Emmeluth, who lives in Oslo, was commissioned to create the music for the 2021 edition of Vossajazz in Norway, and she channeled the titular Irish myth, embracing the archetype to express questions about this life and what we want from it. It’s hard not to see how the idea of a screaming, wailing woman who’s voice heralds the death of a family member can be broadly applied; to the fucked world we inhabit or to the ongoing sexism that continues to be a hurdle for female musicians—the ensemble is all female, which might’ve been consciously political choice, but Emmeluth doesn’t draw any attention to that fact. My earliest encounters with the alto saxophonist were focused primarily on fire-breathing free jazz, but over the last few years her full range has become readily apparent. She can play inside the tradition and she can take it way out, sometimes in the same project. I’ve become a huge fan of her bruising quartet Amoeba, which makes a kind of prog-influenced post-bop that’s a blast to experience live, and she’s been a recurring guest in several bands of drummer Gard Nilssen. But Banshee is something really different, a more composition-oriented suite that gathers incredible force around a very precise kind of staccato propulsion, deftly mixing instruments and voices.
The music is fueled by the high energy drumming of Jennifer Torrence (who also adds some vibraphone), the thrumming electric bass and double bass playing of Guro Skumsnes Moe, and alternately stabbing and kaleidoscopic piano and synthesizer of Guoste Tamulynaite. The frontline—as much as you could call it such—features the leader alongside tubist Heiða Karine Jóhannesdóttir, who kind of toggles between frontline and rhythm section, trumpeter Anne “Efternøler” Andersson, and the singer and noise maven Maja S.K. Ratkje. From the start the arrangements are ultra-taut, throbbing with an almost pointillistic fury, and many of the thirteen untitled movements feature wordless voices in shifting, metronomic patterns pulsing beneath arrangements that veer between moody, blaring, and gorgeous. The rhythm section goes well beyond a core twitch pulse, perpetually adding little accents—such as the sudden shaker that vanishes as quickly as it emerges in the opening movement—or reshaping its attack without a hiccup. The second movement begins more ominously, without rhythm, as the abstract gurgling of electronics and subtle extended horn techniques set a tone before gliding into a brief chamber-like tone poem, which establishes a pattern of the work toggling between the persistent clipped rhythmic feel and more formless moments of repose, as if the ensemble was gathering itself before returning to the maelstrom, each of them articulated with different levels of intensity and density.

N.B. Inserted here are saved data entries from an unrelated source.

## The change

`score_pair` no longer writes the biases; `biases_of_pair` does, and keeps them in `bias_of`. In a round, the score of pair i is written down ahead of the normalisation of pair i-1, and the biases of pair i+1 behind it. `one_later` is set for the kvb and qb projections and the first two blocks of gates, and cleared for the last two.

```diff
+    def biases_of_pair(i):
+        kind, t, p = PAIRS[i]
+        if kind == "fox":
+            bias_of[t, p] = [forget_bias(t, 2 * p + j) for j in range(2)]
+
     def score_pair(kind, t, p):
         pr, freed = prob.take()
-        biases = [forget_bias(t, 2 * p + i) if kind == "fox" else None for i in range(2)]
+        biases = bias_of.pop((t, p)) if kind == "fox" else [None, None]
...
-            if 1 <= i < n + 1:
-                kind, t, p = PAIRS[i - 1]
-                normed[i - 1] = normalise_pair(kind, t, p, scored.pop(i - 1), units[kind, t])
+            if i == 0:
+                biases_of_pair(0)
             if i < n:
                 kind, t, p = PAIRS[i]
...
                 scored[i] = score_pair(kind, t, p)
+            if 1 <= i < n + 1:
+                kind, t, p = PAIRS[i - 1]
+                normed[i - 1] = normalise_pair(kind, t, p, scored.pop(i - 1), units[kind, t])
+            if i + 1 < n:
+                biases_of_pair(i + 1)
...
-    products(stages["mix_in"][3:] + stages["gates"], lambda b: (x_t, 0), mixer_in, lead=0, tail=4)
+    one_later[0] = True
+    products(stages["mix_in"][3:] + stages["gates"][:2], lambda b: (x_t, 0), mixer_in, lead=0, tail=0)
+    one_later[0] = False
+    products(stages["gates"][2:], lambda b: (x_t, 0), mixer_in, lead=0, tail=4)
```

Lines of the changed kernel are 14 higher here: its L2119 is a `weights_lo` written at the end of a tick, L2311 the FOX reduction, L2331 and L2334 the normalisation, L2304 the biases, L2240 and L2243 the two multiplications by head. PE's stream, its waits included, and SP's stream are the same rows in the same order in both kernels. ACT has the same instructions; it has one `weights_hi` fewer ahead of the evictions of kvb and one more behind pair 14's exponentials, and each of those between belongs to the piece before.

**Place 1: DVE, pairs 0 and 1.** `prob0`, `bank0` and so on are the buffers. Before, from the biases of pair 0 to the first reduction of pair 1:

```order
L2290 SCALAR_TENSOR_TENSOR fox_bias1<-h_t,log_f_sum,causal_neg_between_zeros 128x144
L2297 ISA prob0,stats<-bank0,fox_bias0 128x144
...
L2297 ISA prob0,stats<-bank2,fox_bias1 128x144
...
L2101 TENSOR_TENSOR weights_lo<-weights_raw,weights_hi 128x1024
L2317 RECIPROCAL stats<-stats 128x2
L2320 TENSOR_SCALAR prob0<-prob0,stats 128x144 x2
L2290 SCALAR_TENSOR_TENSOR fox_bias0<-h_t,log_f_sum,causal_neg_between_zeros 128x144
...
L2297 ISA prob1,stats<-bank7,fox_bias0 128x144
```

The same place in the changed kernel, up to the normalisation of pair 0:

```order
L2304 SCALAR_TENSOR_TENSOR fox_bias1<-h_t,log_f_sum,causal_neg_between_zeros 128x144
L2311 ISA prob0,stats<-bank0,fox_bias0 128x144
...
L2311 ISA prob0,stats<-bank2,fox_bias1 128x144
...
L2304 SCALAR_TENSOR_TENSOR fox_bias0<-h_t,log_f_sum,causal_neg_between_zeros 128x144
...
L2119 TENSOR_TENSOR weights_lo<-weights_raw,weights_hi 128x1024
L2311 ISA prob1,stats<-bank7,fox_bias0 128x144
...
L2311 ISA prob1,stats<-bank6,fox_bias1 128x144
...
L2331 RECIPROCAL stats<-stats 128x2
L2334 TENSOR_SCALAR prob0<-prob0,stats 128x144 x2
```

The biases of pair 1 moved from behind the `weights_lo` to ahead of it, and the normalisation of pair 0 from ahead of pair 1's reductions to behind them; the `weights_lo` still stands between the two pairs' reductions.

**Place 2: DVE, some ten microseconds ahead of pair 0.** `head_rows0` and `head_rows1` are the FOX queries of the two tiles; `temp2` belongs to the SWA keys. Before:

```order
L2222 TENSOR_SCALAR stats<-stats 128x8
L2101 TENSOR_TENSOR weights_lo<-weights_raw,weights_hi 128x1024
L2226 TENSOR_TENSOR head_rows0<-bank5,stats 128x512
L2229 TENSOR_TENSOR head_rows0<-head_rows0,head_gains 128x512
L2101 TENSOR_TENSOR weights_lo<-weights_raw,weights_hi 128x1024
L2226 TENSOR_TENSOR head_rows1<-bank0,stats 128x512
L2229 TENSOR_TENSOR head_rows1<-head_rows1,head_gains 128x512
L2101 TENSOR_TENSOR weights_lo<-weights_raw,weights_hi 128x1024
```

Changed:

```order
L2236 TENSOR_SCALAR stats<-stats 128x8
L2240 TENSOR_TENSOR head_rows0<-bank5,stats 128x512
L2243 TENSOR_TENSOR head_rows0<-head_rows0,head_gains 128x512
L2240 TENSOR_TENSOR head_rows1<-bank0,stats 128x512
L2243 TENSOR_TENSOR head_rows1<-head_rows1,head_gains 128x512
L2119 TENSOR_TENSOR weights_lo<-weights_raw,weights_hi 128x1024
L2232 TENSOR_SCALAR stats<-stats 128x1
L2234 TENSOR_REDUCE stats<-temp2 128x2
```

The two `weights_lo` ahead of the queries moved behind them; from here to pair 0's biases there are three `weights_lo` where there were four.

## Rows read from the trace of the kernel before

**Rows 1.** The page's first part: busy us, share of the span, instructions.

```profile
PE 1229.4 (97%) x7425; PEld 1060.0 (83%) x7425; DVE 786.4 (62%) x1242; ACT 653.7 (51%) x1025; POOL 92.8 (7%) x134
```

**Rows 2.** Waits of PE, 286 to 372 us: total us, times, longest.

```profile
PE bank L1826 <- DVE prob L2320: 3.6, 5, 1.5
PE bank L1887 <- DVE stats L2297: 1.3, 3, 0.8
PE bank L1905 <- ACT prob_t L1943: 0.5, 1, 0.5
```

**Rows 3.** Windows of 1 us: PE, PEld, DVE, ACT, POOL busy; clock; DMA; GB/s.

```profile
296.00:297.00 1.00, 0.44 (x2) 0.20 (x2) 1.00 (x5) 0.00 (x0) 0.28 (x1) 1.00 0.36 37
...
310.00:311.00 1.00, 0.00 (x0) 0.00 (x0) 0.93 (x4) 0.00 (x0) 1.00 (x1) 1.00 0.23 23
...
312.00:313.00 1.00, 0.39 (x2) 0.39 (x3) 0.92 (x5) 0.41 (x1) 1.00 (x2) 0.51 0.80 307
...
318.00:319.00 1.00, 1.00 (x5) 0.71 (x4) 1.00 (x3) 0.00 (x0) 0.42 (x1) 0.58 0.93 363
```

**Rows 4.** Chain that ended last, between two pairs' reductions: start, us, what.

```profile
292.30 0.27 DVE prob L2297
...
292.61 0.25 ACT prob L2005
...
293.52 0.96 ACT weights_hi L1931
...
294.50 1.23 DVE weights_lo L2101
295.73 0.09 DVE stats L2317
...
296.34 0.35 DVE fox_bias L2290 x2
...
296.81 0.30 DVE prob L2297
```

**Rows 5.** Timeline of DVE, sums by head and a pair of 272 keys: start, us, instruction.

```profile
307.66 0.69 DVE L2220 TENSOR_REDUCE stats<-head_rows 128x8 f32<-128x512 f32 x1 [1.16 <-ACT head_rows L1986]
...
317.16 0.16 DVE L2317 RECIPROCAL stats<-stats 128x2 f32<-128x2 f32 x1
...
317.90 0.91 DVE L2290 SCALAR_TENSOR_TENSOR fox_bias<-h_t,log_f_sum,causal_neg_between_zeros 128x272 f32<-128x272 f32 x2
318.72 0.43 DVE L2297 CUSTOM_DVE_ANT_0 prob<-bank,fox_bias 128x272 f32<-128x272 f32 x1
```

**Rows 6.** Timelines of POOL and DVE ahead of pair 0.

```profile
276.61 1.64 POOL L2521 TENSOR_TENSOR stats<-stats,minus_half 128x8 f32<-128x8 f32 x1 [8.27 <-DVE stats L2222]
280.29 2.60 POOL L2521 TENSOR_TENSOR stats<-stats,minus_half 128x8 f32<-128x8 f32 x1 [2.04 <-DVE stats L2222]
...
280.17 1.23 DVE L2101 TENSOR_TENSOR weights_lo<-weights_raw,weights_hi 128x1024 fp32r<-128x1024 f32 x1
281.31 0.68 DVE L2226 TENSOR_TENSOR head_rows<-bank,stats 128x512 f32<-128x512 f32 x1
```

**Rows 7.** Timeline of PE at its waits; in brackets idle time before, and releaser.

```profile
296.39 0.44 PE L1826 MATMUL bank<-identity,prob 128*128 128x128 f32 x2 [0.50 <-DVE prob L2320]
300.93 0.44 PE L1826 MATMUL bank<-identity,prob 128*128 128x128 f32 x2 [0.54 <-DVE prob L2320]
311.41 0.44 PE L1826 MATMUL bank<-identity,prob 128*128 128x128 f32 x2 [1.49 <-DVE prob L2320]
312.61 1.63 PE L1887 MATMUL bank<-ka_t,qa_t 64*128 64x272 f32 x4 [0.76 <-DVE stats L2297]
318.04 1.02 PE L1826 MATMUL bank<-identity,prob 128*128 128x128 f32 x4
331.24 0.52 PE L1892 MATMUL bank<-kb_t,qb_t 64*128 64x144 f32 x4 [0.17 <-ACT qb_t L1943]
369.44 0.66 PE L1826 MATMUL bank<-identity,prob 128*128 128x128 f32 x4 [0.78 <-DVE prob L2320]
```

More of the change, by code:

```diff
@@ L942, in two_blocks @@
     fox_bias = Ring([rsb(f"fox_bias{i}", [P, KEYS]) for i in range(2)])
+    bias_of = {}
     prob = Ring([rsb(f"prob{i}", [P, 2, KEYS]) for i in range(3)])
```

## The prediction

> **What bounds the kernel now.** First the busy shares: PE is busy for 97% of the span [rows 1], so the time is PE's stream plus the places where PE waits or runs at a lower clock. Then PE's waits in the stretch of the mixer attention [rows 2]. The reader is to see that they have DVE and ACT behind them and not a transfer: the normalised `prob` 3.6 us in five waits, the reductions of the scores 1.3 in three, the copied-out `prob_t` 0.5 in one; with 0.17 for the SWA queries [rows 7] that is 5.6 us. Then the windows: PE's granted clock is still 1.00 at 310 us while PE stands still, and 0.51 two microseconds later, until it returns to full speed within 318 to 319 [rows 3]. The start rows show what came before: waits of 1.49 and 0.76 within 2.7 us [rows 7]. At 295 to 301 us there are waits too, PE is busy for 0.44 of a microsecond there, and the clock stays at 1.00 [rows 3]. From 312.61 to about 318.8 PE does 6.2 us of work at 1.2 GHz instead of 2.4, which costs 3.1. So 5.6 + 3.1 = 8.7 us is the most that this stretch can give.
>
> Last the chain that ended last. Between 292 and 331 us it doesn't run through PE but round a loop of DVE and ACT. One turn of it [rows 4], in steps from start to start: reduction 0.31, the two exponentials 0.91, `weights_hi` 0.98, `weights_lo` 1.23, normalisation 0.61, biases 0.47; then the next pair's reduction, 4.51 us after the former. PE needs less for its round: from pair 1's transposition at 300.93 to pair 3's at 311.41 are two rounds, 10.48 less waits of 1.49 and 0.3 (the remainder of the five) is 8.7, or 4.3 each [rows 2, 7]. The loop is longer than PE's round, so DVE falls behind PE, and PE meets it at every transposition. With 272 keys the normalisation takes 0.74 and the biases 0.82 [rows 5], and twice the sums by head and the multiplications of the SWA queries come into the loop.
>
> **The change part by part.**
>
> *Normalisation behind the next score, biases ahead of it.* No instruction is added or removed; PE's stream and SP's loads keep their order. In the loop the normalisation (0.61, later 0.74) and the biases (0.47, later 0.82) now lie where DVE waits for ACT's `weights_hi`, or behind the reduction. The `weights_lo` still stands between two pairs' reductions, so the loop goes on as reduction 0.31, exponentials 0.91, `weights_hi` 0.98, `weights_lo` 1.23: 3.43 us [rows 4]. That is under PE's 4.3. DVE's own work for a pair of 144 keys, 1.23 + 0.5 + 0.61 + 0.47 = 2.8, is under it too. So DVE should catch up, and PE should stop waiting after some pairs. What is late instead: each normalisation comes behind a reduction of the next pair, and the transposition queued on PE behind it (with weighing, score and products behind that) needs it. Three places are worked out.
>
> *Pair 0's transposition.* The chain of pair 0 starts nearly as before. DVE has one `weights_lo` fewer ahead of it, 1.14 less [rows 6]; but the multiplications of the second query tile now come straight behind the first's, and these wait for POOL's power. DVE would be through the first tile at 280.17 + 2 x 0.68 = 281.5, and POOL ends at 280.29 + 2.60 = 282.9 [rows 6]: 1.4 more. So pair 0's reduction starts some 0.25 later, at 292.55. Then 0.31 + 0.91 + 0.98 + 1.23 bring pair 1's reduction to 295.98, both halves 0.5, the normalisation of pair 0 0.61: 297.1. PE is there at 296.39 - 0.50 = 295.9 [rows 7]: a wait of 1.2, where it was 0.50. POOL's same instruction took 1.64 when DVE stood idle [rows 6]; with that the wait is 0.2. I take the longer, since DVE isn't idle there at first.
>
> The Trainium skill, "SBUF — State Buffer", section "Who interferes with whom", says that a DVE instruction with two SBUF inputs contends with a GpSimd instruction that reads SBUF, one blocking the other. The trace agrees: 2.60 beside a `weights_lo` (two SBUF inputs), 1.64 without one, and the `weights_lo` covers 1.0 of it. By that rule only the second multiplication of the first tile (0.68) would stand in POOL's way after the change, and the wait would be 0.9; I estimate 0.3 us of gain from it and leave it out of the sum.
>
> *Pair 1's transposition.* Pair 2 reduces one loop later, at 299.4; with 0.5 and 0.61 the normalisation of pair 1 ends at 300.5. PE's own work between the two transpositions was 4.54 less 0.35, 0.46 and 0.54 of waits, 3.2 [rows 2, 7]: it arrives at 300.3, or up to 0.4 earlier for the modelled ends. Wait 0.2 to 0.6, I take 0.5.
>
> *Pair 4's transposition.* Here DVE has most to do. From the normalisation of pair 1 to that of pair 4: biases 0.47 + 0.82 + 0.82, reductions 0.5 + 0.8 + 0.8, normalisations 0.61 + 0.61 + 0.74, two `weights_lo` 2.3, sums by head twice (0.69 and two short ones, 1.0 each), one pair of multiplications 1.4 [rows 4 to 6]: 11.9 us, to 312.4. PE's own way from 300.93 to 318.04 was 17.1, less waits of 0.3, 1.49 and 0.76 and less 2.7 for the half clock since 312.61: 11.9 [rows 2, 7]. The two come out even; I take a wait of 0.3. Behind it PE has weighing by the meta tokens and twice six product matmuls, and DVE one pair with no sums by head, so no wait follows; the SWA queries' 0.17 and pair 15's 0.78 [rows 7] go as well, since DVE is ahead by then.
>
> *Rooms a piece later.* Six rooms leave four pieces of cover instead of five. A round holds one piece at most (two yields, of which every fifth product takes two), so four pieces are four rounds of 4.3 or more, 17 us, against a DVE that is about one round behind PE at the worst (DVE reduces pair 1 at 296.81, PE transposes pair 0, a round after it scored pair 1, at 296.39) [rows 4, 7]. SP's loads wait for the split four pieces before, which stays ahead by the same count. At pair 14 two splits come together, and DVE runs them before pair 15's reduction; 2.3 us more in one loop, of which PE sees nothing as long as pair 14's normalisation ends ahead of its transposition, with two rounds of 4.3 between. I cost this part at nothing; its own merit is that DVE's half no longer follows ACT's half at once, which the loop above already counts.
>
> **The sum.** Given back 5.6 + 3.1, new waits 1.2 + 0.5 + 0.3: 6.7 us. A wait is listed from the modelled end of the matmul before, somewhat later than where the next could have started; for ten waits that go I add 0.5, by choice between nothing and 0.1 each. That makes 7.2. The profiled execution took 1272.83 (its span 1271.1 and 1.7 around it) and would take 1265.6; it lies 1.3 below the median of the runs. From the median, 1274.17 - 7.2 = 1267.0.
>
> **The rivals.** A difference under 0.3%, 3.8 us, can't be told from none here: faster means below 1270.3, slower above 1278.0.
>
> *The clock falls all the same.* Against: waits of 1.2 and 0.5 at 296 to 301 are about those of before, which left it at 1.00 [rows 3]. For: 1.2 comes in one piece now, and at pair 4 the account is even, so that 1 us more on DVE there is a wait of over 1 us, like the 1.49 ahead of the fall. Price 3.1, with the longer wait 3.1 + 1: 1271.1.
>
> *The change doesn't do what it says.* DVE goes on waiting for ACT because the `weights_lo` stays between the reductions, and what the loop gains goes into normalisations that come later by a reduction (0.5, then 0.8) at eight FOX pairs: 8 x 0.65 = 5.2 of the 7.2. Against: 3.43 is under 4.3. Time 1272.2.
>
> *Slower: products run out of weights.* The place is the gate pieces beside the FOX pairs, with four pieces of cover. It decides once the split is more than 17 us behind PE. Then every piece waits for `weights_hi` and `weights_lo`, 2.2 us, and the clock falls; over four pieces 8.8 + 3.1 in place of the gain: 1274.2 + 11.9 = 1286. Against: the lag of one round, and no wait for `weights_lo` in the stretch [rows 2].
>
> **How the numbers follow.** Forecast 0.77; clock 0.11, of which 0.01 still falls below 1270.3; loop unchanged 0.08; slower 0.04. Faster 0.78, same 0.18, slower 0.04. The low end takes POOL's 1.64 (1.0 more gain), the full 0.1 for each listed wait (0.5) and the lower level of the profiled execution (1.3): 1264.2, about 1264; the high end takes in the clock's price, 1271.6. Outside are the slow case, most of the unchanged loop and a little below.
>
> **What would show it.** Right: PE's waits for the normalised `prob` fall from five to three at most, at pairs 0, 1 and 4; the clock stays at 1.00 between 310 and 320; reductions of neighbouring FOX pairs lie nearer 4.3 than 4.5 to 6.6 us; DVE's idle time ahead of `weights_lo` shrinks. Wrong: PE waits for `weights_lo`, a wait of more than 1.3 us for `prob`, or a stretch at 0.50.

The fifth movement introduces a more aggressive, melodic vocal part that gets closer to the titular banshee than what we’ve already experienced, as Emmeluth keeps rejiggering the materials to build tension and force as the work unfolds. The musicians all get some space to improvise collectively and individually, often within tightly prescribed parts, but this is most definitely an ensemble project closer to contemporary music than jazz in that regard. The constant toggling between that driving pulse and free time sections are remarkable—especially when suddenly interrupted by the brutal noise of Ratkje in the seventh movement. It's hard to get the full picture of the piece based on any single section, but I’ve embedded the eight movement, titled “3.2,” which more precisely delineates that it’s the second part of the work’s third section, below. It’s buoyant, scary, and weird, as if the Swingle Singers decided to interpret the Ramayana Monkey Chant. The album is streaming on the label’s Bandcamp page and I’d highly recommend sitting down with the whole piece, which captivates me more each time I listen, and reinforces Emmeluth’s rapidly expanding creativity. I didn’t have time to participate in the recent mid-year jazz critic’s poll, but if I had this record would’ve been on my ballot.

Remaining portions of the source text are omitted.